When the case comes to court, the main bone of contention could be whether acting beyond the Scope of Practice amounts to conduct falling below the standard expected of a reasonably competent AA. If so, how much weight is the judge likely to attach to it? Does acting outside the Scope complicate or aggravate the situation?
What might a judge decide?
It is difficult to imagine that a judge would not consider all of these issues fundamental to their decision-making. A Scope of Practice from a professional body is unlikely to have been carelessly or flippantly constructed; it will have been considered and drawn up by experts in the discipline, put out for consultation and review, and amended and re-amended before it is issued. It will have at its heart the protection of patients and will aim to uphold the highest standards of clinical practice. I cannot see that any judge could reasonably fail to take account of that.
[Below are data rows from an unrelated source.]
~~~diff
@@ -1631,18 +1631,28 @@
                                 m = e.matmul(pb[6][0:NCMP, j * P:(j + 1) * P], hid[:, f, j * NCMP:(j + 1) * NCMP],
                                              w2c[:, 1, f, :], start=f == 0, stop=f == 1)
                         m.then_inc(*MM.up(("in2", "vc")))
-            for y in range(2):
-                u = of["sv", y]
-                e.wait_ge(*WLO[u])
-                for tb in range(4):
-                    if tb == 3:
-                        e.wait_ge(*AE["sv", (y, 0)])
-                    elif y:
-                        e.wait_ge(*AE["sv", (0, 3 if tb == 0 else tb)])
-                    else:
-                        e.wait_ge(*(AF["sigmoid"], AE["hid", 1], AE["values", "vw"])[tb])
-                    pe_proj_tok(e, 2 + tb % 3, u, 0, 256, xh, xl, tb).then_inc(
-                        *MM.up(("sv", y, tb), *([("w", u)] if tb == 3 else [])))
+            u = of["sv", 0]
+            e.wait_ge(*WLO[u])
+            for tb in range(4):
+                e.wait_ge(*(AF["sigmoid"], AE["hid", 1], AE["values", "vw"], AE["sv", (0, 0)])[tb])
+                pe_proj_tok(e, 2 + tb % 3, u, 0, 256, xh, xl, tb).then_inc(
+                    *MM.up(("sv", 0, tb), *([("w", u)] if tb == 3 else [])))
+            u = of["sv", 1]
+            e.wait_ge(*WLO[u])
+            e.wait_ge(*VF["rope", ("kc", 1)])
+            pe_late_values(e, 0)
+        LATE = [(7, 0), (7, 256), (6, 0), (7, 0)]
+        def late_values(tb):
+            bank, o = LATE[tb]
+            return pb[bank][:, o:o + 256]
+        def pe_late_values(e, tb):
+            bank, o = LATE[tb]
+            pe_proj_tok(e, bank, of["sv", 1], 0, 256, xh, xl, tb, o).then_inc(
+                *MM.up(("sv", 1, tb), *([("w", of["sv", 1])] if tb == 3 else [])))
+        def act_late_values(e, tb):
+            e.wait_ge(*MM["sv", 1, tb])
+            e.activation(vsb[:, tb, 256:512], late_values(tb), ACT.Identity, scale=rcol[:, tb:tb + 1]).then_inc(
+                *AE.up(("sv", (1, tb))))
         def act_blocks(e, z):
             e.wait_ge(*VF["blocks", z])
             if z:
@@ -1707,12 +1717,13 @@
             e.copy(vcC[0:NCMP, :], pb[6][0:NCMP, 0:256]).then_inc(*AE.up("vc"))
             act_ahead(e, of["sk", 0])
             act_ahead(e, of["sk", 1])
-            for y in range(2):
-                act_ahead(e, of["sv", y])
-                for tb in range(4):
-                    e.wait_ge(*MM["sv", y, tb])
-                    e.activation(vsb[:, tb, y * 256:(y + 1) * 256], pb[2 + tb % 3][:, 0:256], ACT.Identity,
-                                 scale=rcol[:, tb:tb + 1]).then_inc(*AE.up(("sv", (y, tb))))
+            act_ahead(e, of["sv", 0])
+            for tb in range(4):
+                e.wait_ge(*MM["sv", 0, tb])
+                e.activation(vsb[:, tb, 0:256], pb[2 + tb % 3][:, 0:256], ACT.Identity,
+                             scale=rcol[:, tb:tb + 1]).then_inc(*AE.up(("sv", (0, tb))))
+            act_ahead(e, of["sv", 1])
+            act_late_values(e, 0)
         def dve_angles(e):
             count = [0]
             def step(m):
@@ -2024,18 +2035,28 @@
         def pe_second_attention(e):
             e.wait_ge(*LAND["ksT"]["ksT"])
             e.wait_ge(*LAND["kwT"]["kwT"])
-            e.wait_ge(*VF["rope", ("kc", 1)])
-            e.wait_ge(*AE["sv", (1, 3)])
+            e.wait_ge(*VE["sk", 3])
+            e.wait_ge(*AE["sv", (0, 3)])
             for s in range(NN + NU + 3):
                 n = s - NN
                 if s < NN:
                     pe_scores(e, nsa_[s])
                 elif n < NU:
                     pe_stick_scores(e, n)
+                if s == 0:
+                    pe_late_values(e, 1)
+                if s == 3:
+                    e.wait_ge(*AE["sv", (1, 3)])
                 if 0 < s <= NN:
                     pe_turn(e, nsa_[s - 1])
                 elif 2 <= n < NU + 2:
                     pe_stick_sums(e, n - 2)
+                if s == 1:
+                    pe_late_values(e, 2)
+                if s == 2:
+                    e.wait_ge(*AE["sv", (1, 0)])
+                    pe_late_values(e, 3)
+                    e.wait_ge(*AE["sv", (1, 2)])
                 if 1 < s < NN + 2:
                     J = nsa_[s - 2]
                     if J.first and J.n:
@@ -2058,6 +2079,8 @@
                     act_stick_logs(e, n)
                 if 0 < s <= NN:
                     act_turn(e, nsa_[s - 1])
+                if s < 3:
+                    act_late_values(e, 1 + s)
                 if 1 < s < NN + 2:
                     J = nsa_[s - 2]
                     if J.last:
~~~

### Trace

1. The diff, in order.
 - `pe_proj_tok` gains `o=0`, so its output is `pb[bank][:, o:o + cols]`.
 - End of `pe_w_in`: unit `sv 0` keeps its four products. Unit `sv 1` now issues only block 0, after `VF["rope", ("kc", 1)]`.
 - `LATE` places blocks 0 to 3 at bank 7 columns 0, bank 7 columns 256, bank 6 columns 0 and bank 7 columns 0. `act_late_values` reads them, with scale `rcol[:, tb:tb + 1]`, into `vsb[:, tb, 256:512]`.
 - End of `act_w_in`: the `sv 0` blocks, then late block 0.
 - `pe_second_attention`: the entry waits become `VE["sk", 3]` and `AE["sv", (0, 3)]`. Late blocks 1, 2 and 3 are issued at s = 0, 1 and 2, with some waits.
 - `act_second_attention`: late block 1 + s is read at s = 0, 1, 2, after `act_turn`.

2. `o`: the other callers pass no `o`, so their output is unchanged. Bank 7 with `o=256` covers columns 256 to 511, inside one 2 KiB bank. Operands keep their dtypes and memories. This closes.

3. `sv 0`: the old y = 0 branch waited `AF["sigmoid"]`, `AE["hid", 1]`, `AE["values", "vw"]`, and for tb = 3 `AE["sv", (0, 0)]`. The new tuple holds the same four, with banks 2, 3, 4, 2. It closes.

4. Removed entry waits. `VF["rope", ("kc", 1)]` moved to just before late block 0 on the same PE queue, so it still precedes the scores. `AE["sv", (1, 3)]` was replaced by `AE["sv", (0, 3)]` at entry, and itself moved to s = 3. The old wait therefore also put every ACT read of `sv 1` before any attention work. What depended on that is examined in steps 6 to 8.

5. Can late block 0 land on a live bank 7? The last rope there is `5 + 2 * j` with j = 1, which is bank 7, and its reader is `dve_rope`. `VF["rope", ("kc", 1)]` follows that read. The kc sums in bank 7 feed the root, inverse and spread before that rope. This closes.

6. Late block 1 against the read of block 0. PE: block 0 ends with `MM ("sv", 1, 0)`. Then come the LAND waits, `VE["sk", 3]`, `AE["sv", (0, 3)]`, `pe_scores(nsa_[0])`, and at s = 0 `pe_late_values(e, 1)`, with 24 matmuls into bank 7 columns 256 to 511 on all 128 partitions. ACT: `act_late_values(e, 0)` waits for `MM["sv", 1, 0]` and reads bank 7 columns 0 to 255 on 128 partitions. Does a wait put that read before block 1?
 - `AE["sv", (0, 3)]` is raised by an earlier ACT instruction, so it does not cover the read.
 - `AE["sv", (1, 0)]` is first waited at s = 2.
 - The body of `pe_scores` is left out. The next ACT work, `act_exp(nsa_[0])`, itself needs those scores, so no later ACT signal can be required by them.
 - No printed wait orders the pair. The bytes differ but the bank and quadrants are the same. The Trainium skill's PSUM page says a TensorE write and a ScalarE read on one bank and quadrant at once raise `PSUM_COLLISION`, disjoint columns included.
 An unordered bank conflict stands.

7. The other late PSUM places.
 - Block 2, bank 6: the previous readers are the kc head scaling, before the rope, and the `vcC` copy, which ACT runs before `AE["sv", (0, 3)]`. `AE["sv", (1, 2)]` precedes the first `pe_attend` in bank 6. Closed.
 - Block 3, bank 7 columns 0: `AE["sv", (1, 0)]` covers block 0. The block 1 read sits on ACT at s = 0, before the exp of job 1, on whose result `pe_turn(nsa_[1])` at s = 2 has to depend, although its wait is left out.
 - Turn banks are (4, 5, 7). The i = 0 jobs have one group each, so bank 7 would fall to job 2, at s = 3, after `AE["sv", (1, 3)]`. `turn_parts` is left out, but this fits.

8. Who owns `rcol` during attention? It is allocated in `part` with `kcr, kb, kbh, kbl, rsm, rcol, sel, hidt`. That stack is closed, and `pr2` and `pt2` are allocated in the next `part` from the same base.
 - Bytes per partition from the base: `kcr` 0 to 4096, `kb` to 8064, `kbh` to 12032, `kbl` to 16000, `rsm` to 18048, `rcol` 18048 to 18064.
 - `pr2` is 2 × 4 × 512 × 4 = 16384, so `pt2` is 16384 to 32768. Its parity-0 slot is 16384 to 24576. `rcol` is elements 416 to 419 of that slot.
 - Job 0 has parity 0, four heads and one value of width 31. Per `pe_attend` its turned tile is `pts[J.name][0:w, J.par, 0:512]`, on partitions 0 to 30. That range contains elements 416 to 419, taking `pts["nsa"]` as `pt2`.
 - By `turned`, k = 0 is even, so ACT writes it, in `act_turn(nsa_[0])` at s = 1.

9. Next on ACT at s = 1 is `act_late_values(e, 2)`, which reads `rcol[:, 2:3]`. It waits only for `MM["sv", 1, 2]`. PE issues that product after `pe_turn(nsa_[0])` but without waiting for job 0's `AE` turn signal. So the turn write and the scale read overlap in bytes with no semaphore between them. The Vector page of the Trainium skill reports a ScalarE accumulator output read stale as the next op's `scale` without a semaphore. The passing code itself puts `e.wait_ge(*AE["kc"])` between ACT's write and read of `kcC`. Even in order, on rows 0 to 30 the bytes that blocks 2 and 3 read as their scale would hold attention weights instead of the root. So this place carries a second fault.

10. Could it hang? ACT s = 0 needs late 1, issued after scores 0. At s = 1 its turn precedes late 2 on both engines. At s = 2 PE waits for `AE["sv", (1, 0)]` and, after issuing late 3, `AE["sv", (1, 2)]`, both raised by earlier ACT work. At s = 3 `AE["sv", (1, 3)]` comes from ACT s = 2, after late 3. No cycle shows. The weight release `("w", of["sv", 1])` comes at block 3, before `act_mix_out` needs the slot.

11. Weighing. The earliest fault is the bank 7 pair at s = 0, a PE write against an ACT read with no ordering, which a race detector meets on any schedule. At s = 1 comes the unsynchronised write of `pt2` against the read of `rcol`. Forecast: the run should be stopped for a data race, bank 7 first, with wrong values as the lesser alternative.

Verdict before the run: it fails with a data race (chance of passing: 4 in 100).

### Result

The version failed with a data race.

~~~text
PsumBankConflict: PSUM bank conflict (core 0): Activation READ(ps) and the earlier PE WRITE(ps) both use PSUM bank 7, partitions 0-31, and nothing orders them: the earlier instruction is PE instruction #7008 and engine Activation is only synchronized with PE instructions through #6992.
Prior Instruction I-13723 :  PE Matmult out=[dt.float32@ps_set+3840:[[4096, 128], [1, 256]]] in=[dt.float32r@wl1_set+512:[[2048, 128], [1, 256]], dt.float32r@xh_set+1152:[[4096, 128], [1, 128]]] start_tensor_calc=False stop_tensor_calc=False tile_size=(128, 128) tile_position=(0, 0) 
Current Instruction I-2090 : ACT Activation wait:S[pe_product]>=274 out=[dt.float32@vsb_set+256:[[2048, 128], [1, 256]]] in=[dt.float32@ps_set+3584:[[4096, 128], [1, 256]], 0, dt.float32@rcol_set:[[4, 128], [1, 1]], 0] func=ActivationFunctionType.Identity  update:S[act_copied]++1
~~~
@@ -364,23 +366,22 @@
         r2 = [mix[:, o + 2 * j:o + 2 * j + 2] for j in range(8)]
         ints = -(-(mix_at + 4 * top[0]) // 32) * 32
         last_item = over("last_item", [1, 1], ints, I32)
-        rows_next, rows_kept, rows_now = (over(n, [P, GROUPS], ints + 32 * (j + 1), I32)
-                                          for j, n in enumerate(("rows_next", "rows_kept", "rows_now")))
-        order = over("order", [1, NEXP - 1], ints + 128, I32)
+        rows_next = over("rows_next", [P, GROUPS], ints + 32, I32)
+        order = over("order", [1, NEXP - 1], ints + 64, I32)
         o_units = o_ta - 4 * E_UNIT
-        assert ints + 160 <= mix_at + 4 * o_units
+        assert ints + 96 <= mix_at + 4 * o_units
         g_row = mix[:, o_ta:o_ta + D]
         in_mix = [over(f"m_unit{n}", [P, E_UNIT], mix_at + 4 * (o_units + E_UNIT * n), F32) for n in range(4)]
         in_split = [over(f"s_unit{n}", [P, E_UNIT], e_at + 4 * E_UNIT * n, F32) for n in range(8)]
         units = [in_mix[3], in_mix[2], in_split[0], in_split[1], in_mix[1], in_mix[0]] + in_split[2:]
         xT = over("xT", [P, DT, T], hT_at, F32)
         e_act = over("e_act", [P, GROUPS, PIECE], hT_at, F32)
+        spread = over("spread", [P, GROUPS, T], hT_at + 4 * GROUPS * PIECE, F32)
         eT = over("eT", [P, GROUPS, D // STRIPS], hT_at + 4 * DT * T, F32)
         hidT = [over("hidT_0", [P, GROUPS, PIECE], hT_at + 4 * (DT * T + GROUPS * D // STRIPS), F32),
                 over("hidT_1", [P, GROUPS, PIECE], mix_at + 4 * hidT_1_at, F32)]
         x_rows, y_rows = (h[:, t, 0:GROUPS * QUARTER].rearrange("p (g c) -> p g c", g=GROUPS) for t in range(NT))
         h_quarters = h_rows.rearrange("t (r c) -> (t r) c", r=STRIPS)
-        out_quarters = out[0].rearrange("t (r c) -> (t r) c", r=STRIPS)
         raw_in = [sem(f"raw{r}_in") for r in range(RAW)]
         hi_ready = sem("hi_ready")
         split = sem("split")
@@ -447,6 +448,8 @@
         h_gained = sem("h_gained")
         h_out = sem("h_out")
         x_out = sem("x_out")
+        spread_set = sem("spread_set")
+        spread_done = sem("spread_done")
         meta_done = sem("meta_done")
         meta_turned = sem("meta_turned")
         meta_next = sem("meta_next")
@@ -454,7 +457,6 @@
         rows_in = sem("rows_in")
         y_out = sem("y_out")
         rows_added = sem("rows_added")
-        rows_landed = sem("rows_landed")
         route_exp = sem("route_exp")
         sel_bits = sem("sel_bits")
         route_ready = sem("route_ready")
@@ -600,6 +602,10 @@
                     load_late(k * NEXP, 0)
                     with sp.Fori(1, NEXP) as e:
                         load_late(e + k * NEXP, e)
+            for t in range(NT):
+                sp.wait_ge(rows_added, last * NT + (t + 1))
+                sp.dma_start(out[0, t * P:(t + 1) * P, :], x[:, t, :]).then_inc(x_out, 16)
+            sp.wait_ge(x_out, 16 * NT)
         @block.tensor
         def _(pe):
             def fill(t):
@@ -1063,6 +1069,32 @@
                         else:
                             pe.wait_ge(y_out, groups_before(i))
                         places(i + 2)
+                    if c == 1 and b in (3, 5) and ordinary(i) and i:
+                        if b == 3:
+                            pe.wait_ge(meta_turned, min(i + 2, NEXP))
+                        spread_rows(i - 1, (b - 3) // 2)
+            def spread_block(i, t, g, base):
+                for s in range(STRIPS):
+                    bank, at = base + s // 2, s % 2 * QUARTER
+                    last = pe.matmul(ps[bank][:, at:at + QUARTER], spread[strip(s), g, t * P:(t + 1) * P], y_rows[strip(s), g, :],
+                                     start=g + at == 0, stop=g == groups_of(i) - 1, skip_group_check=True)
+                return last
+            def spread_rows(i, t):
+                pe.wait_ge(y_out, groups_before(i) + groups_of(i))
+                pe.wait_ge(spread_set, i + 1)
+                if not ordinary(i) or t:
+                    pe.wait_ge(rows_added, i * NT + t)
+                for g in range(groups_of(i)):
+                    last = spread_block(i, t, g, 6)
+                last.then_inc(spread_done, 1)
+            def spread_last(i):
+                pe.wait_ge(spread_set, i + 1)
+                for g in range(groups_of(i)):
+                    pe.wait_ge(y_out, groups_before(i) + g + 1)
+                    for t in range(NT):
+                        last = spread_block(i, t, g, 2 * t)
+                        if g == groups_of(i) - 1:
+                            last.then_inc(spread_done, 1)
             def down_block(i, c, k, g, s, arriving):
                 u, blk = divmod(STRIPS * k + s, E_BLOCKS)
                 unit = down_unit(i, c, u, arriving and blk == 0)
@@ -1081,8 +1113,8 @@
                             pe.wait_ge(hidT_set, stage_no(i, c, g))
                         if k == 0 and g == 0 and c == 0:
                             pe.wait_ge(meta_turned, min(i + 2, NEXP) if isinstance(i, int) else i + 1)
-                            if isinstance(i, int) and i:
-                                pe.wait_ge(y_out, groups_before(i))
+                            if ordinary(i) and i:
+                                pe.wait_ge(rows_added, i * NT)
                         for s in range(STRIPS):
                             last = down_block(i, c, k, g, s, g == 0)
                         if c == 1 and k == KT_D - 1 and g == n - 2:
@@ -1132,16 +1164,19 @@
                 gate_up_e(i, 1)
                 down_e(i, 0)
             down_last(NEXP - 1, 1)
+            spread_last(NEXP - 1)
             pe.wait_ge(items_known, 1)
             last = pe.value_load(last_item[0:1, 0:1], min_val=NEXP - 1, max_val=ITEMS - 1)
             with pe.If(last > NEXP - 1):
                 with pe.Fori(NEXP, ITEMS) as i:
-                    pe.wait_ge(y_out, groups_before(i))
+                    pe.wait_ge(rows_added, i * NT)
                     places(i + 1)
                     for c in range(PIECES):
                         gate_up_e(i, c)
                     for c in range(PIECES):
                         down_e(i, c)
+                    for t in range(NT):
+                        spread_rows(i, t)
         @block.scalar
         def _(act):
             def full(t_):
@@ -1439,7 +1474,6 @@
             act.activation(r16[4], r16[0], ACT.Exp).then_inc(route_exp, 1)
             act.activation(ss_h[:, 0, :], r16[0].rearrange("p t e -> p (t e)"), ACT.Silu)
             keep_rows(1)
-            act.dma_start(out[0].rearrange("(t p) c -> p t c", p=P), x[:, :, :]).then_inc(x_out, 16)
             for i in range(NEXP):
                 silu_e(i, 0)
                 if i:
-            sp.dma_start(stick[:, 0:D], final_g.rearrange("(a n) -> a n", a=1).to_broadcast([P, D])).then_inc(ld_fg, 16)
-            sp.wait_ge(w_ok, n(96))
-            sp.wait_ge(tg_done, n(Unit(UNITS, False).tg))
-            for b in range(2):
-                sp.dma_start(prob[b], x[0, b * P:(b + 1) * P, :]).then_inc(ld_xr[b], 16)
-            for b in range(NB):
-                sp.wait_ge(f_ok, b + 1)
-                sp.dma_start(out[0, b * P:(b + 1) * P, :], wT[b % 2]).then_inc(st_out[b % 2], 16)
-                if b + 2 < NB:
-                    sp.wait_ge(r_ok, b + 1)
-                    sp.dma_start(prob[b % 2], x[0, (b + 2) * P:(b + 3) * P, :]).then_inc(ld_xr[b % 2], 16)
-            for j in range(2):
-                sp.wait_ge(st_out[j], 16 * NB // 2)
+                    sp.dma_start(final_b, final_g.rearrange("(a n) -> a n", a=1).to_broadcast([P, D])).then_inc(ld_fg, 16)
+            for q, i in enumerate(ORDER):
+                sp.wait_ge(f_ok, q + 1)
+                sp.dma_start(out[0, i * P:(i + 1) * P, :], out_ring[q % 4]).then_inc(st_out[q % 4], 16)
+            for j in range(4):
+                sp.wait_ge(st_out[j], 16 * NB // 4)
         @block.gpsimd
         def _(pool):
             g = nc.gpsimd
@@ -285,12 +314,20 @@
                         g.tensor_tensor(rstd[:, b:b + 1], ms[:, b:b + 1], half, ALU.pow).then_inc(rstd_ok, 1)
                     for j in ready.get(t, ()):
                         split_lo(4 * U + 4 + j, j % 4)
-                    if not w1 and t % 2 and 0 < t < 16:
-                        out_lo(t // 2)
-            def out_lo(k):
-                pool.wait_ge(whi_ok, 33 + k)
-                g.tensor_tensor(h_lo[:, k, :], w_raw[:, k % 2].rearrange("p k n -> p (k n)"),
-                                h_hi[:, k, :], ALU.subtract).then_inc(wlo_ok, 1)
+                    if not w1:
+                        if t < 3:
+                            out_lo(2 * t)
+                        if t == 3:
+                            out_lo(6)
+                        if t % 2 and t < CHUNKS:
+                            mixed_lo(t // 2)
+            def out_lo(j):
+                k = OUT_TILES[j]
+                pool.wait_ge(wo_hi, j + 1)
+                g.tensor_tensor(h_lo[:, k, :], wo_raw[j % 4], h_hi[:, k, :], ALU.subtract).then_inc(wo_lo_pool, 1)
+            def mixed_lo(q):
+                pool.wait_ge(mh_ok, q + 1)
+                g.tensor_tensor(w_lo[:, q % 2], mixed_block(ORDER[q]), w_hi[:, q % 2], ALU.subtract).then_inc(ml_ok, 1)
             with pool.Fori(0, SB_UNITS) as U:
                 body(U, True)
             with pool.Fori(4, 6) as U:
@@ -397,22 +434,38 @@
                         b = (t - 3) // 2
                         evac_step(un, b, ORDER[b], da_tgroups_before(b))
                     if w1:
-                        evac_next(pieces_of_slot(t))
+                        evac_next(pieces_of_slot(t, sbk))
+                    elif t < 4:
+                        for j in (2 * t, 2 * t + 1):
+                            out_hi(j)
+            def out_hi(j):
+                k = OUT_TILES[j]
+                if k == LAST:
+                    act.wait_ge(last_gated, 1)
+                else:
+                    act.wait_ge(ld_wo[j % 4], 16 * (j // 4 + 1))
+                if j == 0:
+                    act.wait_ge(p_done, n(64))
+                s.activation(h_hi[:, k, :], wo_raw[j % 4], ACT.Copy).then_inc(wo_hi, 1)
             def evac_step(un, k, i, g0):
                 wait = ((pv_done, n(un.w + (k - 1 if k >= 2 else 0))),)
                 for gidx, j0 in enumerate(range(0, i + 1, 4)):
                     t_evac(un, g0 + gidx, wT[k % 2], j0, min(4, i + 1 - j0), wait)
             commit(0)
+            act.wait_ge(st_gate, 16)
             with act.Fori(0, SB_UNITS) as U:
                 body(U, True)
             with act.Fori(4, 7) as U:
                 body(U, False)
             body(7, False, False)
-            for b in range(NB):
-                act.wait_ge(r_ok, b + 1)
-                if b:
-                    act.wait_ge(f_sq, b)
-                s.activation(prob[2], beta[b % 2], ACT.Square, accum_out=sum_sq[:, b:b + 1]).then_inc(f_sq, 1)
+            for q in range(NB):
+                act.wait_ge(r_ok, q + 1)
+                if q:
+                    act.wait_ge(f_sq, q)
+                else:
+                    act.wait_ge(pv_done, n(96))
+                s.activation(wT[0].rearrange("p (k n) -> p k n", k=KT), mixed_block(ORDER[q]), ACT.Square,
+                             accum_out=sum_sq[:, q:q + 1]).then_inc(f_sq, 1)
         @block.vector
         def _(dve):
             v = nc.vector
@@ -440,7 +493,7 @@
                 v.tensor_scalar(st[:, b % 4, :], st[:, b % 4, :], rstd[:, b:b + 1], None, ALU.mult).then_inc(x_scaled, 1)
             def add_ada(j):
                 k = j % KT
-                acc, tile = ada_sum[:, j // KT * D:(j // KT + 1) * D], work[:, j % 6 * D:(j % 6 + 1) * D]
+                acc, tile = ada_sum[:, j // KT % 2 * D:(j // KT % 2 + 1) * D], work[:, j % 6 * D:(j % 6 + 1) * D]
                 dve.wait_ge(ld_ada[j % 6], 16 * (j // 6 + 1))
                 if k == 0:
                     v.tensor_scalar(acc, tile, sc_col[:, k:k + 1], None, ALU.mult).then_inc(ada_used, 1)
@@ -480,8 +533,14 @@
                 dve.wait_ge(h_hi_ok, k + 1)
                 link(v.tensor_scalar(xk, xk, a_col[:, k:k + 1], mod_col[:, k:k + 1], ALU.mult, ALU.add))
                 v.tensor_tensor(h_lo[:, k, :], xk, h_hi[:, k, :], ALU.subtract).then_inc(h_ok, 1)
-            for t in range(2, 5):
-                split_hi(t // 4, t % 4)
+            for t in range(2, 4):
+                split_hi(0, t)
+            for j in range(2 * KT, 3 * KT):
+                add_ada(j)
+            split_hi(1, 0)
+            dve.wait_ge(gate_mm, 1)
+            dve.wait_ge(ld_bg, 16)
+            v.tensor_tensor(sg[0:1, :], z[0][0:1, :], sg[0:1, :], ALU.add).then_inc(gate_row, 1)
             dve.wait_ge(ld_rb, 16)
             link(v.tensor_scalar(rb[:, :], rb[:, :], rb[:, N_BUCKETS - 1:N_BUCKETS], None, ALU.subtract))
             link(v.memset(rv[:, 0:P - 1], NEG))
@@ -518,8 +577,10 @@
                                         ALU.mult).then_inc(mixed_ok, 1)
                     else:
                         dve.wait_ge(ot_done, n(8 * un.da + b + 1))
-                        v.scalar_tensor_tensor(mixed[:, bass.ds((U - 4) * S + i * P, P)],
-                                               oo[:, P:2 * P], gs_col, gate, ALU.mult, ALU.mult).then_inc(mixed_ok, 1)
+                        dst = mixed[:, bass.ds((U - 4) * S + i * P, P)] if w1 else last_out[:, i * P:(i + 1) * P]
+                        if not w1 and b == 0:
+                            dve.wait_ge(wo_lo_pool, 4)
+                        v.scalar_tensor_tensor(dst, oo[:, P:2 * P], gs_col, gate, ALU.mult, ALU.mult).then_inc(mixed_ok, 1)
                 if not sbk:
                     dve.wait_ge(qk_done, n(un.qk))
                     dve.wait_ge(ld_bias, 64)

This means in my view that, in an appropriate case, a judge is highly likely to take account of the content of the College Scope and to use it to assess the standards of conduct expected of those subject to it. It will of course not be the only relevant consideration, but it is difficult to conceive of an instance where it would not be influential.
It is likely that opposing voices will be heard: those who think the scope is wrong or inappropriate, is too restrictive, or does not take account of individual training or competence (something which in reality no scope can feasibly do). However, if the judge views the scope as having a pivotal role in their decision-making, it may ultimately not matter that there are opposing views
Of course, these matters are rarely straightforward; the evidence is unlikely to be equally balanced – one body of opinion, whether it relates to medical treatment or to the relevance of a Scope of Practice, may carry more weight than another.
But in my opinion, and with all appropriate caveats that implies, in an appropriate case, the views of the Royal Colleges, upholding the boundaries and integrity of their respective disciplines, are likely to hold considerable sway in any legal action of this kind. This may well outweigh the views of an individual, a group of clinicians, or a generalist medical organisation.
Note: These comments represent my personal views only. I have researched and taught in this general legal area, but I do not hold myself out as an expert. I do not give legal advice and nothing written here should be interpreted as such. Anyone involved in a medical negligence or other legal matter should seek advice from a specialist solicitor, Union or professional body.